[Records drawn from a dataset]
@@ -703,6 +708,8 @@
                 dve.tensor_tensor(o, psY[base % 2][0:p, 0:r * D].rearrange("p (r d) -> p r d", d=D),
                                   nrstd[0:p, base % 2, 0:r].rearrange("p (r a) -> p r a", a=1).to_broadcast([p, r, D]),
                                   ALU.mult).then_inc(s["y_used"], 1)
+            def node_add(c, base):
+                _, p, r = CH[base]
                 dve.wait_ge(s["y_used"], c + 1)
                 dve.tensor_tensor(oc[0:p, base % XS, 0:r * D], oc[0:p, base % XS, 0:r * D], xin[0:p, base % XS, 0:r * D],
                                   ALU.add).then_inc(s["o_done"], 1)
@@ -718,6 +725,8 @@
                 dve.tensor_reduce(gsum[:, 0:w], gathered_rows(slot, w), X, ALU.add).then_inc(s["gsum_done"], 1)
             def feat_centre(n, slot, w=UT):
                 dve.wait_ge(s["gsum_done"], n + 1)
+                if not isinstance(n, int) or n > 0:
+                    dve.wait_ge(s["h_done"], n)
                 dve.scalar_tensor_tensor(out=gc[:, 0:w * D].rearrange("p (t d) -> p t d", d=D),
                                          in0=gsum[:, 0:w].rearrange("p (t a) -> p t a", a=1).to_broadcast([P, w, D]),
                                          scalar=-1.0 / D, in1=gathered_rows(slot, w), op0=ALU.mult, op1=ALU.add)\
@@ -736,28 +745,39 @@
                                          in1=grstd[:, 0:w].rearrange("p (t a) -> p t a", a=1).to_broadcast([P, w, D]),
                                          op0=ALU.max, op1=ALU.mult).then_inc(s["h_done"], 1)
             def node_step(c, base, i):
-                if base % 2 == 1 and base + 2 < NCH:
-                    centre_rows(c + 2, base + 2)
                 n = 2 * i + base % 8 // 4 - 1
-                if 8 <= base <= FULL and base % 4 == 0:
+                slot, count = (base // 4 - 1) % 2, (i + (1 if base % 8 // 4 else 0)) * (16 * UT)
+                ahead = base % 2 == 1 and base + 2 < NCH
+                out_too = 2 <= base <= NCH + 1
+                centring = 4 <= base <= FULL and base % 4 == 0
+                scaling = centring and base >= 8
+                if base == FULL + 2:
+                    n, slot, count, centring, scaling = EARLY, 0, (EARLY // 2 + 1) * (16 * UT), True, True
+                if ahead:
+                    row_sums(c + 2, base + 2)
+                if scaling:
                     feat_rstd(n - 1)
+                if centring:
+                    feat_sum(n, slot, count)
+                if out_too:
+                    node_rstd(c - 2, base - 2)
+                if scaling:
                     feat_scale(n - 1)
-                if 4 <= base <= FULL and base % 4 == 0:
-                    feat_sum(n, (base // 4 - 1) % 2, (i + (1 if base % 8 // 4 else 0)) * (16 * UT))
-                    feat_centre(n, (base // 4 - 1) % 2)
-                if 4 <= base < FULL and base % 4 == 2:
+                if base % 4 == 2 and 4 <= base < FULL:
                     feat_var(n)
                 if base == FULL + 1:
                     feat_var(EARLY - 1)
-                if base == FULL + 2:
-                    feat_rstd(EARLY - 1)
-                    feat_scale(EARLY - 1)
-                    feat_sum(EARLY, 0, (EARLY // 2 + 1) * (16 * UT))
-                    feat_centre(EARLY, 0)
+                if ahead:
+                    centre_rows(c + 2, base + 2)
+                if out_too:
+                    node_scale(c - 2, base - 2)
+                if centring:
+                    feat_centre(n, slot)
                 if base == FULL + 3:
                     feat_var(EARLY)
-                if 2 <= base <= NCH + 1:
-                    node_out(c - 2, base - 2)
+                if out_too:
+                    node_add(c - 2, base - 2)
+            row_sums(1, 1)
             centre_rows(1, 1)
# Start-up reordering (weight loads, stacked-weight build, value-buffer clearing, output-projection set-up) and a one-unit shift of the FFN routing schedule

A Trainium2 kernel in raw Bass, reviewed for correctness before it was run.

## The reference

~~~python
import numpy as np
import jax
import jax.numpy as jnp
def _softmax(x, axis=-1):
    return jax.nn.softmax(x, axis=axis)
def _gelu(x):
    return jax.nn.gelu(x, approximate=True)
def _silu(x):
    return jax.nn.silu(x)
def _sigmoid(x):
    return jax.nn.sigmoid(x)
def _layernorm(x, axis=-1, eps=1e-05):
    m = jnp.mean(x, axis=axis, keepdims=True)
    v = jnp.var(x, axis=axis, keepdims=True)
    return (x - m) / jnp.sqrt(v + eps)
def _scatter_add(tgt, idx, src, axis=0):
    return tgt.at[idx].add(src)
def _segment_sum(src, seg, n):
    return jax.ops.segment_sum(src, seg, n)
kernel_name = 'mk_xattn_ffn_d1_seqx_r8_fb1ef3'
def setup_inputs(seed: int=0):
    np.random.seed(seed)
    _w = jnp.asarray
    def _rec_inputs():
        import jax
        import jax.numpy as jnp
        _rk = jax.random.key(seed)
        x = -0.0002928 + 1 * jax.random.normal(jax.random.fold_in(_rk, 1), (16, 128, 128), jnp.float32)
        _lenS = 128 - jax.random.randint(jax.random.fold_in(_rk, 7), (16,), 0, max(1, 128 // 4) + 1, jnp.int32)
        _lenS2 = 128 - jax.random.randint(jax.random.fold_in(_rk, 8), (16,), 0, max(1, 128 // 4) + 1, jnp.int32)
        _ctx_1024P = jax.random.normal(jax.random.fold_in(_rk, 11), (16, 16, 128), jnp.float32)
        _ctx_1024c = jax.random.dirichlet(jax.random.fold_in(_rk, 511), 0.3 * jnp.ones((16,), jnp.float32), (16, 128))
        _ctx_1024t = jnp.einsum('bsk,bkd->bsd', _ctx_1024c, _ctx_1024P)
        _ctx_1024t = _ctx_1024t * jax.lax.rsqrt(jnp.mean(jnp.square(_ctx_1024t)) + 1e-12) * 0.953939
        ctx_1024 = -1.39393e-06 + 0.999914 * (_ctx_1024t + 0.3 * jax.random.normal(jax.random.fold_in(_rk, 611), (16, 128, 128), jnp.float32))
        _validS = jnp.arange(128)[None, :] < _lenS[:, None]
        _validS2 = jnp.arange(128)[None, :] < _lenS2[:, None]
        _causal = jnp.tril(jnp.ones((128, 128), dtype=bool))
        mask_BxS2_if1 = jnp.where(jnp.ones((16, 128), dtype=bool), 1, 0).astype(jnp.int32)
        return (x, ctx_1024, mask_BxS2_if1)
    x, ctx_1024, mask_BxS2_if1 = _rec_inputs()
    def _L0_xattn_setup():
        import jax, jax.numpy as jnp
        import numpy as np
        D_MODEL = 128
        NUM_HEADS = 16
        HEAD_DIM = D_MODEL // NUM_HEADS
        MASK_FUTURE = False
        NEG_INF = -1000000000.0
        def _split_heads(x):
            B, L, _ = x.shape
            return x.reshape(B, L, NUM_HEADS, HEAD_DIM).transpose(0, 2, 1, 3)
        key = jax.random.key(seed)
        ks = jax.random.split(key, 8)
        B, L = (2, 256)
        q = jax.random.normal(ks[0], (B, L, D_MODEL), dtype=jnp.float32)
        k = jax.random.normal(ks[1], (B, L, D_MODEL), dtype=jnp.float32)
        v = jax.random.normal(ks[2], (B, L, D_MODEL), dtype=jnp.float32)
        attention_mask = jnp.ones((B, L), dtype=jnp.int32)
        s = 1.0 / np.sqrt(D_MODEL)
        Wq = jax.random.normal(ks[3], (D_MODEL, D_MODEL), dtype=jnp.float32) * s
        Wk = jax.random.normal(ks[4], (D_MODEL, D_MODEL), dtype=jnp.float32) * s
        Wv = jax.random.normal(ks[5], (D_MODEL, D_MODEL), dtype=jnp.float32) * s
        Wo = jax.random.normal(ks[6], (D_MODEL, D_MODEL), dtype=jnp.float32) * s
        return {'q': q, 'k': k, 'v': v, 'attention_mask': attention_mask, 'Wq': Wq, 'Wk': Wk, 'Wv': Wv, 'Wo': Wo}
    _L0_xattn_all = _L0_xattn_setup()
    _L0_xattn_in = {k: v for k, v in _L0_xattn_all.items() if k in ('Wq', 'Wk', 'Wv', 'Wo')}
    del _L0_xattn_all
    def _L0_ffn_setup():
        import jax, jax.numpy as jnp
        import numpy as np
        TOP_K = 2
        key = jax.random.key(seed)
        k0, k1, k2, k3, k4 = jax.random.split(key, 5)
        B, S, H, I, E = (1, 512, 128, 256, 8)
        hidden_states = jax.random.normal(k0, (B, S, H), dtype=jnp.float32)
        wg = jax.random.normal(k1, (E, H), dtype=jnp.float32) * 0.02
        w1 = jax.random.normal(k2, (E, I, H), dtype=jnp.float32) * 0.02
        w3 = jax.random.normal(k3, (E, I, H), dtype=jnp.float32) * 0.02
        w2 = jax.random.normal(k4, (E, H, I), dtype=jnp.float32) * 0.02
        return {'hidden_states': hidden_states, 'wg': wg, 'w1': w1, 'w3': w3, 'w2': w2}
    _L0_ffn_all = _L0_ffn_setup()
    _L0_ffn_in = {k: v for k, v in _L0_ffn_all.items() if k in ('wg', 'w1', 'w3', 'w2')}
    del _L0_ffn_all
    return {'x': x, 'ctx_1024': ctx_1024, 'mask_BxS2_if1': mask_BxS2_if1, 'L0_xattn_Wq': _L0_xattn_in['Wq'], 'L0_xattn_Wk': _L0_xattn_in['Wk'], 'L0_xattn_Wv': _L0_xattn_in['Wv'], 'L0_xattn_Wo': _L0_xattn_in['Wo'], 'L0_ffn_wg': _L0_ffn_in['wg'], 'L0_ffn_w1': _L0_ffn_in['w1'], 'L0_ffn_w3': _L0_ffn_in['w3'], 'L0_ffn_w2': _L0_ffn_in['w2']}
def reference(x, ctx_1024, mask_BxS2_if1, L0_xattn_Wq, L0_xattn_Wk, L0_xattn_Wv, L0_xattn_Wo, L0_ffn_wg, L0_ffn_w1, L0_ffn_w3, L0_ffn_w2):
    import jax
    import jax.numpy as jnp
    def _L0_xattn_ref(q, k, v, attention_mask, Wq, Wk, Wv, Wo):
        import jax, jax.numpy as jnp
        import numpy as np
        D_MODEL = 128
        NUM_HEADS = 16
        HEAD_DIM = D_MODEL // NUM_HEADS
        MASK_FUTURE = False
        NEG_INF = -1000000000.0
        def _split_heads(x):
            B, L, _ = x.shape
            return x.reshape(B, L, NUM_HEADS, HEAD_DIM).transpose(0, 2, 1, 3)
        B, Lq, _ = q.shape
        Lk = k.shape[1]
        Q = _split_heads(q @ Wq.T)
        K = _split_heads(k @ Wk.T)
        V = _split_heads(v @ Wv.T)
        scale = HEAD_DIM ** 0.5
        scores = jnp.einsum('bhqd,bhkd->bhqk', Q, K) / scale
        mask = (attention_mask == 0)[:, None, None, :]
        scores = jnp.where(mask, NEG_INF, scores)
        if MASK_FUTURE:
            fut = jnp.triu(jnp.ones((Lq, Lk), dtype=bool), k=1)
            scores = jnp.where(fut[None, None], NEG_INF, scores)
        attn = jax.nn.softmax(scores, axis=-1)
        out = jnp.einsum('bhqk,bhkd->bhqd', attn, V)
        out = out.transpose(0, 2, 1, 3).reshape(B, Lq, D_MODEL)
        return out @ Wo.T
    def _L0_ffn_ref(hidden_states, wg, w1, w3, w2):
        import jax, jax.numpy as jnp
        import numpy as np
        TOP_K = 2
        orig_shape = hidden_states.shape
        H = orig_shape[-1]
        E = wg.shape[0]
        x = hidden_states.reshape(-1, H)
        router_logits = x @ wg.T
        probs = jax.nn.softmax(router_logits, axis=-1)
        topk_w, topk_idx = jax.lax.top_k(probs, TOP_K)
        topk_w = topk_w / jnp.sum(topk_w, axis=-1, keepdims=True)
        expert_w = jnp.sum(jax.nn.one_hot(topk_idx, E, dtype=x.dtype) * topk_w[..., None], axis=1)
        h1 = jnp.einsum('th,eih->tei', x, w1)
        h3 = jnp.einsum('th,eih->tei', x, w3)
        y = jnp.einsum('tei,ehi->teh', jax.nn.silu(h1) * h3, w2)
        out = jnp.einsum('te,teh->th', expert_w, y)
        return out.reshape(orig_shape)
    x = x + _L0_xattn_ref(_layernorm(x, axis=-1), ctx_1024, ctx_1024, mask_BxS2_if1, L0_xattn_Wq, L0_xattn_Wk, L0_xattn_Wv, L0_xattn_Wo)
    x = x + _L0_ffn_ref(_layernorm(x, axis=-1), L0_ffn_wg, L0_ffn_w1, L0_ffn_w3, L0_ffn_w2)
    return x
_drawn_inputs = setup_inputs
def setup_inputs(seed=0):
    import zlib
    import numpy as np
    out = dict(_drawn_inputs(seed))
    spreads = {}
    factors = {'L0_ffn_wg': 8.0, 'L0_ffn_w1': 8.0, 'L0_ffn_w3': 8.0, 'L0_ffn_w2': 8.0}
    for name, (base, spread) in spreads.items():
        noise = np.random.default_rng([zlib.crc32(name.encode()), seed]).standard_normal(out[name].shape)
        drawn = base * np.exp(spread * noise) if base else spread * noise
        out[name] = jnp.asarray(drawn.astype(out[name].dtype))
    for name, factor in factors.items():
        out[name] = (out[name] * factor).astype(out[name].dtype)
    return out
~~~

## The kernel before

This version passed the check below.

ACTIVITY
Gather from the data above every line with the string "factors".

EXERCISE SOLUTION
    factors = {'L0_ffn_wg': 8.0, 'L0_ffn_w1': 8.0, 'L0_ffn_w3': 8.0, 'L0_ffn_w2': 8.0}
    for name, factor in factors.items():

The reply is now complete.